Work to complete:
In the data below, one line contains "A Trainium2 kernel" and a later one contains "L1_ffn_bs: float32 [2, 1, 256]". Print both, with every line between them, exactly and alone.

[Records from a dataset]
———
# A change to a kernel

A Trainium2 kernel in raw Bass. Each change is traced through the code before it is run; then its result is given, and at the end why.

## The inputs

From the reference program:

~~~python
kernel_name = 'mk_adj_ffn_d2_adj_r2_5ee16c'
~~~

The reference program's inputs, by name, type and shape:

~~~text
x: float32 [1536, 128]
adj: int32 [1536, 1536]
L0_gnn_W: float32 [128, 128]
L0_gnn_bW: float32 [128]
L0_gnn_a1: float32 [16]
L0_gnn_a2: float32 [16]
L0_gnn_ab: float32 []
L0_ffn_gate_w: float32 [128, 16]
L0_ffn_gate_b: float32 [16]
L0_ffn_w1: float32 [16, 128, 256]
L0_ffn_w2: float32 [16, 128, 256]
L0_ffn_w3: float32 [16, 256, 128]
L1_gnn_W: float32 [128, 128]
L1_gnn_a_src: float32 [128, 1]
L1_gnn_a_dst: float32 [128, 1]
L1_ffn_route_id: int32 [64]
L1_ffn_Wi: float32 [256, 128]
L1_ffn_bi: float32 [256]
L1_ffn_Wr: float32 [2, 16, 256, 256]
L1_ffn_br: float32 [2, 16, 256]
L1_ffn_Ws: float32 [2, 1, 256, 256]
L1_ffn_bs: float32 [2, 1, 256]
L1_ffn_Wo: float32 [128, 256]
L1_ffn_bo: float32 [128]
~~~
———
Answer to the problem:
A Trainium2 kernel in raw Bass. Each change is traced through the code before it is run; then its result is given, and at the end why.

## The inputs

From the reference program:

~~~python
kernel_name = 'mk_adj_ffn_d2_adj_r2_5ee16c'
~~~

The reference program's inputs, by name, type and shape:

~~~text
x: float32 [1536, 128]
adj: int32 [1536, 1536]
L0_gnn_W: float32 [128, 128]
L0_gnn_bW: float32 [128]
L0_gnn_a1: float32 [16]
L0_gnn_a2: float32 [16]
L0_gnn_ab: float32 []
L0_ffn_gate_w: float32 [128, 16]
L0_ffn_gate_b: float32 [16]
L0_ffn_w1: float32 [16, 128, 256]
L0_ffn_w2: float32 [16, 128, 256]
L0_ffn_w3: float32 [16, 256, 128]
L1_gnn_W: float32 [128, 128]
L1_gnn_a_src: float32 [128, 1]
L1_gnn_a_dst: float32 [128, 1]
L1_ffn_route_id: int32 [64]
L1_ffn_Wi: float32 [256, 128]
L1_ffn_bi: float32 [256]
L1_ffn_Wr: float32 [2, 16, 256, 256]
L1_ffn_br: float32 [2, 16, 256]
L1_ffn_Ws: float32 [2, 1, 256, 256]
L1_ffn_bs: float32 [2, 1, 256]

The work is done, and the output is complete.